Task to complete: What is the number of lines in the following data that contain "scale"? Answer with the number alone.

Stored records:
■ ■ ■ ■

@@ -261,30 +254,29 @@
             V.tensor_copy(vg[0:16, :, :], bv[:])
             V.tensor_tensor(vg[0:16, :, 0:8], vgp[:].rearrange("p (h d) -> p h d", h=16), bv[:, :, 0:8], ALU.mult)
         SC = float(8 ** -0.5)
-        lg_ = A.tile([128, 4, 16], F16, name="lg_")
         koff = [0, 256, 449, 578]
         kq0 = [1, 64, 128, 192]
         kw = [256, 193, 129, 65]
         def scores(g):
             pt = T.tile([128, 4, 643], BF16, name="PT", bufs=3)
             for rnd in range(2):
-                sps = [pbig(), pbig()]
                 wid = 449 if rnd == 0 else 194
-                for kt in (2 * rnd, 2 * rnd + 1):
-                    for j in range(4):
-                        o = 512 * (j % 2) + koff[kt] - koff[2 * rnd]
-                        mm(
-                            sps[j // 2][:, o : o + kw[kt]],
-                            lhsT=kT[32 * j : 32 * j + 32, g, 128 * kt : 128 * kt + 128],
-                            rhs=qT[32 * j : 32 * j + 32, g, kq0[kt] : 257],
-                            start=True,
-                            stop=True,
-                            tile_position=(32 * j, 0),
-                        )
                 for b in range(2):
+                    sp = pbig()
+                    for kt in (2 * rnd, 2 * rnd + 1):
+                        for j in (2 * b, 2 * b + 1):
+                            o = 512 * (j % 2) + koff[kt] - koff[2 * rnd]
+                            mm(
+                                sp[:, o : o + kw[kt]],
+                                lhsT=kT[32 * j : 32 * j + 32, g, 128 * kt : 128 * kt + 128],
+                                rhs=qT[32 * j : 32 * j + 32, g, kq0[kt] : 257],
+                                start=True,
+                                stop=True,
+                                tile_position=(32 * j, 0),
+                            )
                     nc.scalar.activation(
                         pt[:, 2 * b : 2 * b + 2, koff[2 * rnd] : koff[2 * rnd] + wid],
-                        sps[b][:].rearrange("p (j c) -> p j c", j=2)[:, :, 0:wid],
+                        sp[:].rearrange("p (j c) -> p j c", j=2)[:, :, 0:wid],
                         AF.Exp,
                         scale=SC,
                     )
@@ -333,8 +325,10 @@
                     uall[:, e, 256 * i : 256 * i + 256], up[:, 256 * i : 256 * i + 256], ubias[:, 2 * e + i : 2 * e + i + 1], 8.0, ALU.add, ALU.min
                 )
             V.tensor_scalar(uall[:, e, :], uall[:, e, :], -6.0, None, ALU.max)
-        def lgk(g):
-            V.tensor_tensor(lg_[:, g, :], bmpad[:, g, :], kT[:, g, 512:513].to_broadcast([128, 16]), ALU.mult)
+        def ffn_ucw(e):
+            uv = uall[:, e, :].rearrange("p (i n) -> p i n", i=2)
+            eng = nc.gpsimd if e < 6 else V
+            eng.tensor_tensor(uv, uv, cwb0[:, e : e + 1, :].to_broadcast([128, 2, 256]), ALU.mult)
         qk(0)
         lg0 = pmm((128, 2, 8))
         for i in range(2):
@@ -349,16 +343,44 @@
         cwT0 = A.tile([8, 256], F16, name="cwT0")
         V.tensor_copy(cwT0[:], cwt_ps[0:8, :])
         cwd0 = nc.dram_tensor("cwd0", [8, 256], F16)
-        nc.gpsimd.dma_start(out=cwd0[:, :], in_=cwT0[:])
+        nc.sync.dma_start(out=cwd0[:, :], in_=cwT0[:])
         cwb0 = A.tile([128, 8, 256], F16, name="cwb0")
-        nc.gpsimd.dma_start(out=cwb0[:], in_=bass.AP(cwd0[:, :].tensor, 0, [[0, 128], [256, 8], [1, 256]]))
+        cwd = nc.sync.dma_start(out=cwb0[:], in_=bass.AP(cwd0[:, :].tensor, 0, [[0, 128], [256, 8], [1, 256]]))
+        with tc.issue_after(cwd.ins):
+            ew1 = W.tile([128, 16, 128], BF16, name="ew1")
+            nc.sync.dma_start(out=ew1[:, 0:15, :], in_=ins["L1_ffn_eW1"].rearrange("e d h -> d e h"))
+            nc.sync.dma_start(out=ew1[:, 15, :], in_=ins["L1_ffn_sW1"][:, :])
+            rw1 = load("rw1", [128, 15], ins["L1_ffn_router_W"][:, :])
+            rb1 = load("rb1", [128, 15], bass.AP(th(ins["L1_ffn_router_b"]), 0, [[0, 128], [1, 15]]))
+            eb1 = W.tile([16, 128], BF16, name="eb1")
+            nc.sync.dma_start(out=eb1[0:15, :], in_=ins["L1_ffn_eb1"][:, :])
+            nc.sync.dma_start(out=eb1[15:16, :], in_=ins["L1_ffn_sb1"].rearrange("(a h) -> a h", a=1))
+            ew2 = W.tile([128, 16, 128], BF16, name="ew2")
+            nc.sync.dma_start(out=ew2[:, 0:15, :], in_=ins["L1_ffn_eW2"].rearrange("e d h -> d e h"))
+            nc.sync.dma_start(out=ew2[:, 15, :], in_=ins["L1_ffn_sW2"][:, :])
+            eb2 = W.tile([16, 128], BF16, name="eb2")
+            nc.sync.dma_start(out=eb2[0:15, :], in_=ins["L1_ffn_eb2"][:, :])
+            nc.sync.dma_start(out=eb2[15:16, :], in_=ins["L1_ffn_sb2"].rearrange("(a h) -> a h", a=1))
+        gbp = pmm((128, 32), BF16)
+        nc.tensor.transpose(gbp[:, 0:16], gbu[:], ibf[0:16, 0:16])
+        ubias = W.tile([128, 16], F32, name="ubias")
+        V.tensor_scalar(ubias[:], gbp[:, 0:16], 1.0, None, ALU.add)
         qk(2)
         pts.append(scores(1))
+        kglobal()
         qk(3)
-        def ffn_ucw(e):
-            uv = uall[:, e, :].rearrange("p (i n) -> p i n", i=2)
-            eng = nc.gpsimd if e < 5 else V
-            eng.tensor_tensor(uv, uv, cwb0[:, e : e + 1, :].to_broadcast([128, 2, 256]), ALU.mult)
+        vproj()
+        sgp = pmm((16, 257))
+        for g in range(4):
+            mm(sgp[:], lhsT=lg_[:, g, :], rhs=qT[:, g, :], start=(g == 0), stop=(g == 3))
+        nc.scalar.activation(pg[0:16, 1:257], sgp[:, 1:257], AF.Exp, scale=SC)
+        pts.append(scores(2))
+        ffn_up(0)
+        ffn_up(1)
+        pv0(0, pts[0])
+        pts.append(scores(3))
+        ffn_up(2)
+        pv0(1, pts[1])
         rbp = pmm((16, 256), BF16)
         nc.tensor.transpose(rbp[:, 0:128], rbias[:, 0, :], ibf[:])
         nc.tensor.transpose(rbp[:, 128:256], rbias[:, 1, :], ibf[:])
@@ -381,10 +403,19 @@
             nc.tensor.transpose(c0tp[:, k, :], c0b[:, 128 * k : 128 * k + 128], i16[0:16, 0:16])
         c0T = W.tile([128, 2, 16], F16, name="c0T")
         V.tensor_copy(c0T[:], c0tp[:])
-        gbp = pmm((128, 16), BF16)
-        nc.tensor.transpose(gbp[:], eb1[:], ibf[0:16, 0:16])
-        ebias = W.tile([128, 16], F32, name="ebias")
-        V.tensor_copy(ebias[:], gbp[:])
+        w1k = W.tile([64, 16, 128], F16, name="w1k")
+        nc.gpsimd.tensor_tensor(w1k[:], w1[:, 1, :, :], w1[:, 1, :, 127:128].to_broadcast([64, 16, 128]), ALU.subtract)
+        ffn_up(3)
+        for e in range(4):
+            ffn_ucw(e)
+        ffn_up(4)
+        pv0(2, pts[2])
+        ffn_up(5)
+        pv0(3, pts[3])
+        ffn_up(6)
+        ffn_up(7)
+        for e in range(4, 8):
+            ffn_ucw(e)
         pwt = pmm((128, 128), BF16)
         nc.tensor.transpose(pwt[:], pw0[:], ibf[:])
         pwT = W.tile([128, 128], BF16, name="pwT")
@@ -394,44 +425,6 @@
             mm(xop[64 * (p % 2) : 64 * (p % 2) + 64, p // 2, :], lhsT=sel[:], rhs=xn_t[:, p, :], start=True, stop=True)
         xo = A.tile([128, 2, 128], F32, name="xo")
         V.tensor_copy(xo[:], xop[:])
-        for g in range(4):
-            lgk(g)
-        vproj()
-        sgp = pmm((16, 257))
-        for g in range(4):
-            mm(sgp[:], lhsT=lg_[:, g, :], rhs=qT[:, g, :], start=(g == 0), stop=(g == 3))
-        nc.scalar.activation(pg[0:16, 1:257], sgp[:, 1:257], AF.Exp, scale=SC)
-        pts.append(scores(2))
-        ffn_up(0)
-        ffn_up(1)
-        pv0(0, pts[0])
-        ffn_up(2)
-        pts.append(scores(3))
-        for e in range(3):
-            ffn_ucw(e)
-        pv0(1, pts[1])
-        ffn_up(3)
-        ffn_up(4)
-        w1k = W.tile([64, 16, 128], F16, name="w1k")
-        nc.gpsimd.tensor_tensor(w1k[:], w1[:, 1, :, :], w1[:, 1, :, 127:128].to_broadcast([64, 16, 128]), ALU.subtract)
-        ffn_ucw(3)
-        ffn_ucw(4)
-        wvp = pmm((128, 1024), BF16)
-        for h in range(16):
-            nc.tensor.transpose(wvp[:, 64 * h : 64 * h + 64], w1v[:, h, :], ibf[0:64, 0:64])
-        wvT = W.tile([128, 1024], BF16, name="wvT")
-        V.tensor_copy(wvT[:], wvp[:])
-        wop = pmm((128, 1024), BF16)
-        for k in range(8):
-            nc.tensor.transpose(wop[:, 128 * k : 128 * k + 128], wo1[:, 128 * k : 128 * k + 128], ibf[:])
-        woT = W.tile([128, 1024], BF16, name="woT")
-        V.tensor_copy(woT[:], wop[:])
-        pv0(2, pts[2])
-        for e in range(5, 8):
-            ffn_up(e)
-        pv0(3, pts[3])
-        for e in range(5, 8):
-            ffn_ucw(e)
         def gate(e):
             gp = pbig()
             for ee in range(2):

■ ■ ■ ■

Exercise answer: 3